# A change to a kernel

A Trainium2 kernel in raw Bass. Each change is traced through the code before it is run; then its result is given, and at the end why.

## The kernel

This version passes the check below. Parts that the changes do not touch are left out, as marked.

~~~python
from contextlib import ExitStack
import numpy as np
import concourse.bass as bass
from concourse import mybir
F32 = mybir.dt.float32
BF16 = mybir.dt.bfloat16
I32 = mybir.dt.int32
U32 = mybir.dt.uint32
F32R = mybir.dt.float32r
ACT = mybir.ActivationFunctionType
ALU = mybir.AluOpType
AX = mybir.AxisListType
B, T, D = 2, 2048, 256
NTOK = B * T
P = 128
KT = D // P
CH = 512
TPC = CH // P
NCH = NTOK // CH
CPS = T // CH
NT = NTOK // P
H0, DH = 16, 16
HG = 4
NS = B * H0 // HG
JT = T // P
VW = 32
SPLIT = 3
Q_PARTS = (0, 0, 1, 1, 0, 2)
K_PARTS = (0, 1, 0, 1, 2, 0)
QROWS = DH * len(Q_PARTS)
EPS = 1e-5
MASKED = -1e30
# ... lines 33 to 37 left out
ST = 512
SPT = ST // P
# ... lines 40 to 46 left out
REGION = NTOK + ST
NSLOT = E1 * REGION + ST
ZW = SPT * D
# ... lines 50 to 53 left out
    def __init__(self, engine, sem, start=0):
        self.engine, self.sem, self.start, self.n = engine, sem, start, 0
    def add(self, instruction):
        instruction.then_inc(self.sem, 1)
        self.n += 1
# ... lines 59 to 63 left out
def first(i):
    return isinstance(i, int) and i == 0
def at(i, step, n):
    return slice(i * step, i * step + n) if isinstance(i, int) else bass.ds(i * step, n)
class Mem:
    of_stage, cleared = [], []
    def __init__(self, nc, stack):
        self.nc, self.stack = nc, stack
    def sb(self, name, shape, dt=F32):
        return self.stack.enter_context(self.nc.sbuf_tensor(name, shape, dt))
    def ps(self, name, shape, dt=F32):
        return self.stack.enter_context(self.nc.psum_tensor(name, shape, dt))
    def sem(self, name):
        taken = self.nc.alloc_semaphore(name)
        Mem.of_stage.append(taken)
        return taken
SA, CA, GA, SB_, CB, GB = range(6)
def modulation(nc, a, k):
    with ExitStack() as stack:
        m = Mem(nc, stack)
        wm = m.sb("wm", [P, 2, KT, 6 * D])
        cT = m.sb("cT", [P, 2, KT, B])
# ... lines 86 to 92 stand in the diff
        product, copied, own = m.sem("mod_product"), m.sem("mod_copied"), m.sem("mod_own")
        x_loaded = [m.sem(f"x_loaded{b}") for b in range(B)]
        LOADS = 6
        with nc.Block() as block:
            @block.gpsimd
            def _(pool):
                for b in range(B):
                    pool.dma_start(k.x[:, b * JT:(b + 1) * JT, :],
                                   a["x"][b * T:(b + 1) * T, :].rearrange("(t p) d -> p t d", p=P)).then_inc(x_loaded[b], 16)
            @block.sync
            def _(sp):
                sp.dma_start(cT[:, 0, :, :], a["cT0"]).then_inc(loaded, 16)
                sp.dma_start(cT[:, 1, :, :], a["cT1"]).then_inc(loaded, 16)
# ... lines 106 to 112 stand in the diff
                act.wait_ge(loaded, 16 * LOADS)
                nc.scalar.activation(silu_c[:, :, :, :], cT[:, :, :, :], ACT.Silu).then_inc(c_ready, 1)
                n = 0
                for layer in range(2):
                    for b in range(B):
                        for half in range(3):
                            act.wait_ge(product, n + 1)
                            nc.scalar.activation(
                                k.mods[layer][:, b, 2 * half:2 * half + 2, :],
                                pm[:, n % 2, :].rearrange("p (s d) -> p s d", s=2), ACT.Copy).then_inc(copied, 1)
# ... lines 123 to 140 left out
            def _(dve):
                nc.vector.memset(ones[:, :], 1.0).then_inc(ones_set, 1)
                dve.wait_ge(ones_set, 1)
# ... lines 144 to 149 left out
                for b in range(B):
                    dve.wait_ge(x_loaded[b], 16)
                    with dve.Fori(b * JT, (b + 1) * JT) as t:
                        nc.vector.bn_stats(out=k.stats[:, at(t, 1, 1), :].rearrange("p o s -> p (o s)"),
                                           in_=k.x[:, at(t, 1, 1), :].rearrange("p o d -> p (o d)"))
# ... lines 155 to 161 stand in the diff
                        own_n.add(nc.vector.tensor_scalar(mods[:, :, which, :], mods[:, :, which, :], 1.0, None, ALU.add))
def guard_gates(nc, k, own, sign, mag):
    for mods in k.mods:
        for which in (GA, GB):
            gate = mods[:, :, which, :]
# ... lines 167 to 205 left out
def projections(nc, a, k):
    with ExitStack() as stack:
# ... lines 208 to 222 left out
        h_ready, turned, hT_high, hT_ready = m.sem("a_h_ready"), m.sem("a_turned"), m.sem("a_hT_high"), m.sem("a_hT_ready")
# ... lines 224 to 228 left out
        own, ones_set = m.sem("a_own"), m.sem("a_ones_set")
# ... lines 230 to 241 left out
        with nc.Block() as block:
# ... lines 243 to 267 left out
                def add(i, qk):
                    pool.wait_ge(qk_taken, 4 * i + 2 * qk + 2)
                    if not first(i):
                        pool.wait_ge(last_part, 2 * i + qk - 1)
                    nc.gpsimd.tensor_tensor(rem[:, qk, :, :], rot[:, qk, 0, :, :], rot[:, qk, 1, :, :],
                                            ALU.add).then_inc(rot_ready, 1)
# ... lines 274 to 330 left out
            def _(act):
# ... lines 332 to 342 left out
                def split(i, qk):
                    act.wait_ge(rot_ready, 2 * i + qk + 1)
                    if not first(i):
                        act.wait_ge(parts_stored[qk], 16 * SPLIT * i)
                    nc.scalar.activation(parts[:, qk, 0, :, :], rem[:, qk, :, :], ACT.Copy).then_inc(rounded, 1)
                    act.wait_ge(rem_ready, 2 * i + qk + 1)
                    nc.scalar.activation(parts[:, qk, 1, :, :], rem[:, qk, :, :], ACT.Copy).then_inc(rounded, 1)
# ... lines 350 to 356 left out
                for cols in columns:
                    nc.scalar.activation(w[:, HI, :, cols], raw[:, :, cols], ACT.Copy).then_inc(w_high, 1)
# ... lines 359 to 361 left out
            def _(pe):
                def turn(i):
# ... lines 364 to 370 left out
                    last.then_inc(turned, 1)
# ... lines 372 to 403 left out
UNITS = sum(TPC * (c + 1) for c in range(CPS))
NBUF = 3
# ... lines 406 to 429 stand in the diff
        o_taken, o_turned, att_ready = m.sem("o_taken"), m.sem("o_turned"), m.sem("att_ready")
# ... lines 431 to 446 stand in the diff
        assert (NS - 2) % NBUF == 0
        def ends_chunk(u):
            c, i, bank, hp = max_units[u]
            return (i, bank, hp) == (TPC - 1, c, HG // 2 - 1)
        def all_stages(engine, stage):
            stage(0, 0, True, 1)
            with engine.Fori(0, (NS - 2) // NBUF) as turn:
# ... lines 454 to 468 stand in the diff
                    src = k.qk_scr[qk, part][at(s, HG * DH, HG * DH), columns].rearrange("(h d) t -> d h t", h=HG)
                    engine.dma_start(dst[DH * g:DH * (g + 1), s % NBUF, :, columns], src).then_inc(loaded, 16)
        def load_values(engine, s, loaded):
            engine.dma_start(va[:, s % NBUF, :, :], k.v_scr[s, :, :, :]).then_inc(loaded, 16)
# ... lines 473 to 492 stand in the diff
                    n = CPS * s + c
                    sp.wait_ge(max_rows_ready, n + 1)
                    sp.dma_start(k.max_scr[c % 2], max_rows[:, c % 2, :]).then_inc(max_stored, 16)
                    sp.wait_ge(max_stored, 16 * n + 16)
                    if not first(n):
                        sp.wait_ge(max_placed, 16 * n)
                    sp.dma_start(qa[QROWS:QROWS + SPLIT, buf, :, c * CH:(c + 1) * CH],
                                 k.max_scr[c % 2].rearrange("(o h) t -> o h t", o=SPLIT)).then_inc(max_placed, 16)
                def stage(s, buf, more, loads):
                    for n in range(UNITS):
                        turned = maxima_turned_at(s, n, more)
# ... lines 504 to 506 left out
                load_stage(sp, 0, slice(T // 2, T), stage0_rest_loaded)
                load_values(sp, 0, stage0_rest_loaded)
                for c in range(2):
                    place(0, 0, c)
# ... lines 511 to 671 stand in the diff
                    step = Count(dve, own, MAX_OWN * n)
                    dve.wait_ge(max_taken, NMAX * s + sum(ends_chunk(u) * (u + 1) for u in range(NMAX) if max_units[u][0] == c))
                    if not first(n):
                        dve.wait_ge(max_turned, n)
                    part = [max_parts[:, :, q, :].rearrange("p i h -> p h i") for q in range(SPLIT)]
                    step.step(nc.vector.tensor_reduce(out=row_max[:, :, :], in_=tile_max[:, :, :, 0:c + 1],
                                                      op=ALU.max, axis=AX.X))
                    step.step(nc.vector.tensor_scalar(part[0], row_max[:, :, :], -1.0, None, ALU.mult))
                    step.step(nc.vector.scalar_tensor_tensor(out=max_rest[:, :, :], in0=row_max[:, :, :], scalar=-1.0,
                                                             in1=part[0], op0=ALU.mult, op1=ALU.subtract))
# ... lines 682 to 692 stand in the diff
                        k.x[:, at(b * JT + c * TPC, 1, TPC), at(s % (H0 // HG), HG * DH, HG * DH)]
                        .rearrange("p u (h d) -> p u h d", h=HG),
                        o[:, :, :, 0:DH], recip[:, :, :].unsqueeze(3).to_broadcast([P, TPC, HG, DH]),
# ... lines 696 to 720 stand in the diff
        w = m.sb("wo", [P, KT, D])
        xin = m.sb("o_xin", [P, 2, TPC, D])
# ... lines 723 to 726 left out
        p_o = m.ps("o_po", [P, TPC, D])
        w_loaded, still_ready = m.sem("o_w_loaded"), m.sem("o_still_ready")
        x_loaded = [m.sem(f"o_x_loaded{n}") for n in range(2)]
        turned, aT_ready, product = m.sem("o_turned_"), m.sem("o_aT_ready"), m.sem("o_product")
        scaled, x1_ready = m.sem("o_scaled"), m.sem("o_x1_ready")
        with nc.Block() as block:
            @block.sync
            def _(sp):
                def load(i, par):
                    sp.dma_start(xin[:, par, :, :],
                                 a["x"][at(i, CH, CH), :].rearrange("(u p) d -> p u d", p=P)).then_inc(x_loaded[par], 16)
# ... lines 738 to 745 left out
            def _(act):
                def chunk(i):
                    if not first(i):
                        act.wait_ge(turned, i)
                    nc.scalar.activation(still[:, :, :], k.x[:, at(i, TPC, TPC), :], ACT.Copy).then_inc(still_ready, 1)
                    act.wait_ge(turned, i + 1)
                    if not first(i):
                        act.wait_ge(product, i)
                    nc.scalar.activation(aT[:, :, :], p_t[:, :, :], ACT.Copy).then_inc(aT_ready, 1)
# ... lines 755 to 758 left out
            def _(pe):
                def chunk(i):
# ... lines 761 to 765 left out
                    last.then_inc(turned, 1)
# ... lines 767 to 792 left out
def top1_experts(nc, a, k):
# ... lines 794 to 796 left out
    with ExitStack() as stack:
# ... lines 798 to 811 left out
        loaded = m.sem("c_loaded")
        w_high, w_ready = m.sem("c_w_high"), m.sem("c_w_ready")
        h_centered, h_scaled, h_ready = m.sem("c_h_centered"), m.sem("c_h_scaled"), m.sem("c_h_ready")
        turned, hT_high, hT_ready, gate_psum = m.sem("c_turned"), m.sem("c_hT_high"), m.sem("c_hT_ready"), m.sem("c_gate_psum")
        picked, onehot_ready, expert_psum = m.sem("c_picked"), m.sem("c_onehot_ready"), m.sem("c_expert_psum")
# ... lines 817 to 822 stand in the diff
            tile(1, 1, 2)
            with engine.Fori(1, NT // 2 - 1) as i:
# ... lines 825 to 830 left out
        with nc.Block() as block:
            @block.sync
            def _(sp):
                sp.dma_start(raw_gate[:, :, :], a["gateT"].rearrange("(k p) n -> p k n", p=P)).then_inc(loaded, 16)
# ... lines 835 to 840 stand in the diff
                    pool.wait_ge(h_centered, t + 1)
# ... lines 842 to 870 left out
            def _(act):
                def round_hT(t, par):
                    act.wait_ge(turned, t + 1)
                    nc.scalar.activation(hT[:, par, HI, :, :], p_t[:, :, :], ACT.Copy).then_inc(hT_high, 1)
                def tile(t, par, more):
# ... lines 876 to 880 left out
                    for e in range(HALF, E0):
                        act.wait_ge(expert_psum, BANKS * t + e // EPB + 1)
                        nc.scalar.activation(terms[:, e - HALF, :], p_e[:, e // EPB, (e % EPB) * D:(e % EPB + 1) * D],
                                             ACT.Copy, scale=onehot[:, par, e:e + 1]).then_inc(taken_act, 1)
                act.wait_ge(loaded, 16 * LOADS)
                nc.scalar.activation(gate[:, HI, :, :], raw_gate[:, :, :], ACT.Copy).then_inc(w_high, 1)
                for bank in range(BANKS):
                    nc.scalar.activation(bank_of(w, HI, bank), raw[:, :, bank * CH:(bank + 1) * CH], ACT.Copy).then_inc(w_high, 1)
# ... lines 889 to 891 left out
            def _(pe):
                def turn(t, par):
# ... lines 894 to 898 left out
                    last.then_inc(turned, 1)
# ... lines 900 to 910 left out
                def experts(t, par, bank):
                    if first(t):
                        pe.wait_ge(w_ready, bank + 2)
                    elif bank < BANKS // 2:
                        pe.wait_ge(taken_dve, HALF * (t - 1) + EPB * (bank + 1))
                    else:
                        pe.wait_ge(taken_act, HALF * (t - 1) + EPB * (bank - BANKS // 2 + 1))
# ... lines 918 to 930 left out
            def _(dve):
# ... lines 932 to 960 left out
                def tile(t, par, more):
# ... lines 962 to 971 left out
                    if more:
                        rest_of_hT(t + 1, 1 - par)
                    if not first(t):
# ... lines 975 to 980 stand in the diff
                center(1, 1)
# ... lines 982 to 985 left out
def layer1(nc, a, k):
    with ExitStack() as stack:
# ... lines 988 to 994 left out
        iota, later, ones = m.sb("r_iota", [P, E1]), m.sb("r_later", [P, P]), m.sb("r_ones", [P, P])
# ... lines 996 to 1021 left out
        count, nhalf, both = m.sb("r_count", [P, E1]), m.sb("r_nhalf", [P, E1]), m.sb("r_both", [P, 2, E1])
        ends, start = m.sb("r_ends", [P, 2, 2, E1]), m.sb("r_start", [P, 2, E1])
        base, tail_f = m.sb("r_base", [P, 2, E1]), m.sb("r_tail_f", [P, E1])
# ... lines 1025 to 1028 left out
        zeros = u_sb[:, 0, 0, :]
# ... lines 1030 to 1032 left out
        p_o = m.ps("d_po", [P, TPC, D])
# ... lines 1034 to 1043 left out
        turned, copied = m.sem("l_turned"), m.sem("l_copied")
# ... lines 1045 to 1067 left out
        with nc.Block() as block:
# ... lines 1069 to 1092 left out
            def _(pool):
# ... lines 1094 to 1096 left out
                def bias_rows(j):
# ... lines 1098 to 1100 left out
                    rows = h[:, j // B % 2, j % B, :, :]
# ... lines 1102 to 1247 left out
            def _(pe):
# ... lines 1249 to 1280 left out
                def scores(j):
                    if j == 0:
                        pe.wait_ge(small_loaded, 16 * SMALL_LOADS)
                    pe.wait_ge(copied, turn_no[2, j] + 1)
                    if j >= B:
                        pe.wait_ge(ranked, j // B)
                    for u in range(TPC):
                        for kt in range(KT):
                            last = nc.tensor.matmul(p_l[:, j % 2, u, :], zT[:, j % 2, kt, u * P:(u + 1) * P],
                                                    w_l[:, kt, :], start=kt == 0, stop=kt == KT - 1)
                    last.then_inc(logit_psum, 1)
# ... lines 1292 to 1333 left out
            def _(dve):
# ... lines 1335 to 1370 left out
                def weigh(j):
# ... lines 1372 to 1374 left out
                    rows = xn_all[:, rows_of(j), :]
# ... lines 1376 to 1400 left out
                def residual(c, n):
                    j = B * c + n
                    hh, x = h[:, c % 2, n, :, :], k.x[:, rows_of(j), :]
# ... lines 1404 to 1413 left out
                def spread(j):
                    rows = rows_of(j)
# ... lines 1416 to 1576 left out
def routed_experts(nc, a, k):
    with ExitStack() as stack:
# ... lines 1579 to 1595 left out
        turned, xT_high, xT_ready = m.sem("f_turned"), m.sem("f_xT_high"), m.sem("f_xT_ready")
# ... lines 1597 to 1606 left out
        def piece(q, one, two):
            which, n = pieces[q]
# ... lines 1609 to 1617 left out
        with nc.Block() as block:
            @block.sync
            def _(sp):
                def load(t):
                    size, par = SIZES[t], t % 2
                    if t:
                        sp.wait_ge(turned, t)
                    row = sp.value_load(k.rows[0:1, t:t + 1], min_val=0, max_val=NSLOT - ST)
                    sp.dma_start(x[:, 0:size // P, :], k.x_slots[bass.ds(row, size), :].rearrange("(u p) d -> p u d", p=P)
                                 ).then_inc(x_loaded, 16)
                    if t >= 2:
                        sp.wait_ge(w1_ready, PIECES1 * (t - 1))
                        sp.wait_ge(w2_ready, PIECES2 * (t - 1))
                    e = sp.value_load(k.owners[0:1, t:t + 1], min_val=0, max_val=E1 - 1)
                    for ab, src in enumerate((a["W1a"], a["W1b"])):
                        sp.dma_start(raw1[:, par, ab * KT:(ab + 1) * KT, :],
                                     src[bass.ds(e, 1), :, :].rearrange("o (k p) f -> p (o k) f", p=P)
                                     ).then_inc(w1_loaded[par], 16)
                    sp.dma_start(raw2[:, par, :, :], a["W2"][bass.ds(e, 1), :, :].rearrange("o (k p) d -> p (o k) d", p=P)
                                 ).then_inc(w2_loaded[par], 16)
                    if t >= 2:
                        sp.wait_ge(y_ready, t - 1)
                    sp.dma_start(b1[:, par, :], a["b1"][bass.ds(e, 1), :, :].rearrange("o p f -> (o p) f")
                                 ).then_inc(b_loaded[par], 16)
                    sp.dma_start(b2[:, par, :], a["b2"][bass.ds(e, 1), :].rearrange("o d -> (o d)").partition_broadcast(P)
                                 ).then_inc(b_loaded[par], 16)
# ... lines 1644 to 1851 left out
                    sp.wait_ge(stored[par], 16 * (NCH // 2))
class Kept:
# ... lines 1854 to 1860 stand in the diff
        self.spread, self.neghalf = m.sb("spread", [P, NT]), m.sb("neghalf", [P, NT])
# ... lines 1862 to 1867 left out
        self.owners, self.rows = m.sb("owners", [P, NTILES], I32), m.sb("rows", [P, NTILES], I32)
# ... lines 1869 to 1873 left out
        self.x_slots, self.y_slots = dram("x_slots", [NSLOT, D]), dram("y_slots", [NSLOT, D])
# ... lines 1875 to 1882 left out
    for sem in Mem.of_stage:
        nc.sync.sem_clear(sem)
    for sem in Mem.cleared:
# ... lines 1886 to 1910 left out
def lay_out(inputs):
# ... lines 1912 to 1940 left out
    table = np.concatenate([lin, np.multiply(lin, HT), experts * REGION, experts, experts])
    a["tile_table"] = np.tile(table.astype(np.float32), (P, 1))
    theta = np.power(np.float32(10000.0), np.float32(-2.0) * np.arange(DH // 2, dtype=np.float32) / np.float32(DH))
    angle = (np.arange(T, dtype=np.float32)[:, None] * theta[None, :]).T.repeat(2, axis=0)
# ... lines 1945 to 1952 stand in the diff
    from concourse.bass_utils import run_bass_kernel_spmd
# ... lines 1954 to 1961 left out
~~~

# Instructions for the task:
Among the lines above, find each one containing the string "mybir" and copy it.

# Result below:
from concourse import mybir
F32 = mybir.dt.float32
BF16 = mybir.dt.bfloat16
I32 = mybir.dt.int32
U32 = mybir.dt.uint32
F32R = mybir.dt.float32r
ACT = mybir.ActivationFunctionType
ALU = mybir.AluOpType
AX = mybir.AxisListType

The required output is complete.